Background

Accurate assessment of the glomerular filtration rate (GFR) is important in drug dosing, decision making and assessing the prognosis of oncology patients. Radioisotopic methods have been used as accurate GFR measurements in clinical practice [1, 2]. However, these methods are relatively costly, time consuming and require blood sampling. As a substitute, several formulae have been developed to calculate the estimated glomerular filtration rate (eGFR) based on serum creatinine (Scr) concentration, as well as on age, sex and weight of the patient [3,4,5,6,7,8].

There have been some reports about the accuracy of these creatinine-based eGFR formulae in oncology patients. However, most of them showed that the performance of the eGFR formulae were unacceptable and thus the precision of chemotherapy dosing was low in some oncology patients [9,10,11]. Such inaccuracy may result in severe side effects, including death. Therefore, it is necessary to recognize the population where eGFR formulae are unreliable and alternative GFR measurements should be employed. Some studies indicated that creatinine-based eGFR formulae were less accurate in elderly and obese populations [12,13,14]. However, a limited number of studies were based on an oncology population [14]. Furthermore, to our best knowledge, none of these studies took into account other potential confounding factors, such as sex, nutritional status and comorbidities.

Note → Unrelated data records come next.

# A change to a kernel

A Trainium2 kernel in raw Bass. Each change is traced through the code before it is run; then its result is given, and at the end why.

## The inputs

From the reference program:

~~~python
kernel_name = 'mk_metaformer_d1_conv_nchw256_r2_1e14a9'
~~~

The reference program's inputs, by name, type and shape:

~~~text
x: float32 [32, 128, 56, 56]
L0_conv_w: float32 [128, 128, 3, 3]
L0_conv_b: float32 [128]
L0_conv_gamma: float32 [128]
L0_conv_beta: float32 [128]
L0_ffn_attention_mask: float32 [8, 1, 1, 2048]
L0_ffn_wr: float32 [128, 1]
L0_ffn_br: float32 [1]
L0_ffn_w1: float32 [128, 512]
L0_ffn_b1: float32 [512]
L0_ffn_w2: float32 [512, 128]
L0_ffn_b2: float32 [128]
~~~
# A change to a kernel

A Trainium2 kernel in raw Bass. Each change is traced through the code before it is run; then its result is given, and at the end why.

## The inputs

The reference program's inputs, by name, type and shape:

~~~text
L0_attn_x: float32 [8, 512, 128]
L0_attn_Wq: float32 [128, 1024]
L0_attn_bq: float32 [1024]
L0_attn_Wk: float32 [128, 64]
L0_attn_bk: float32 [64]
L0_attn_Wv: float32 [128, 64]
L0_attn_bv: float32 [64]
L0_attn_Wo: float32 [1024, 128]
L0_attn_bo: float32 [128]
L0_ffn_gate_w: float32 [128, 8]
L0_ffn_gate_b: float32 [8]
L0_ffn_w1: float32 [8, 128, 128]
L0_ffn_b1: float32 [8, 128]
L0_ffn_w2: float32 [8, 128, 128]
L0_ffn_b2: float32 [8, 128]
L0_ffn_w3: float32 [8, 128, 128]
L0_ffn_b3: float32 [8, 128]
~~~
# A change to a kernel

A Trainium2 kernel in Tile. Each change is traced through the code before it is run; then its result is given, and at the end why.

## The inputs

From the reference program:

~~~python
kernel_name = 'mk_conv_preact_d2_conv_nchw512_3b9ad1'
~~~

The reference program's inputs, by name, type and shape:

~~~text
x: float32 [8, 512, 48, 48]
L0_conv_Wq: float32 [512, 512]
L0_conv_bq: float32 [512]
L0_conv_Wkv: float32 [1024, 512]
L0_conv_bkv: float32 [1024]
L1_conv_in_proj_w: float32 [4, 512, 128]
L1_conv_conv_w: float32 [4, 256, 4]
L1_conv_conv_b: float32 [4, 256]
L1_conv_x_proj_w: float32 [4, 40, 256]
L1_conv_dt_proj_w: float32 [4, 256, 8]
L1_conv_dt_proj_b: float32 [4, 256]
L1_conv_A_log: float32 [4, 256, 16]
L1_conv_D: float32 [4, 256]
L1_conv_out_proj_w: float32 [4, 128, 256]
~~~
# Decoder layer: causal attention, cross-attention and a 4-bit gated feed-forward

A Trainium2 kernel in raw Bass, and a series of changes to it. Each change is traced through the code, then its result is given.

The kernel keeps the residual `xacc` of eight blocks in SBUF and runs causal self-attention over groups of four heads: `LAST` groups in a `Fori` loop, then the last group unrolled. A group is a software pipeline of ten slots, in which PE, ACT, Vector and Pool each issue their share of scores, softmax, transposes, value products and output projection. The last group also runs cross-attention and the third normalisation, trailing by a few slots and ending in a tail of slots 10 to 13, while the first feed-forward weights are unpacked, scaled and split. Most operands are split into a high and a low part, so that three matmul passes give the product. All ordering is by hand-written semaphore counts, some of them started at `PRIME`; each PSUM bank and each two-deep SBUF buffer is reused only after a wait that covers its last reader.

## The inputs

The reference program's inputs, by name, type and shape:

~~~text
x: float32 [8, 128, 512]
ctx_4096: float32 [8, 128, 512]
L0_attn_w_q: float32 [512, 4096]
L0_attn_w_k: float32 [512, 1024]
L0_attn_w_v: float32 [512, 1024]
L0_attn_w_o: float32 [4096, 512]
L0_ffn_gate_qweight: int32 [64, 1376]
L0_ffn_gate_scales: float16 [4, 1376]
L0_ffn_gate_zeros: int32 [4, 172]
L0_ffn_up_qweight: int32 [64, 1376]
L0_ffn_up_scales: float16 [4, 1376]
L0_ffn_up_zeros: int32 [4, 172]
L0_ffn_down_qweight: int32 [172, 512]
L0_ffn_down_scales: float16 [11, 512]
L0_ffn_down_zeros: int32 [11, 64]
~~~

To bridge the gap in current knowledge, we determined to evaluate the performance of the Cockcroft-Gault [3], Modification of Diet in Renal Disease (MDRD) [4], modified MDRD formulae for Chinese (C-MDRD) [6], Chronic Kidney Disease Epidemiology (CKD-EPI) Collaboration [7], Wright [5] and Full Age Spectrum (FAS) [8] formulae in estimating GFR compared with the measurement of the GFR using technetium-99 m diethyl triamine penta-acetic acid (99mTc-DTPA). More importantly, we aimed to identify the characteristics influencing the accuracy of eGFR formulae. A clinically applicable nomogram was constructed to recognize the populations at high risk of inaccurate eGFR and thereby measurements of GFR should be used.

Methods

Patients

We enrolled oncology patients with histologically confirmed and measured GFR (mGFR) by 99mTc-DTPA in the Tongji Hospital of Huazhong University of Science and Technology (Wuhan, China) from January 2013 to December 2016.

Patients younger than 18 years old or with missing information were excluded. Patients with acute kidney injury or on any kind of renal replacement therapy were also excluded. Finally, the population consisted of 445 patients.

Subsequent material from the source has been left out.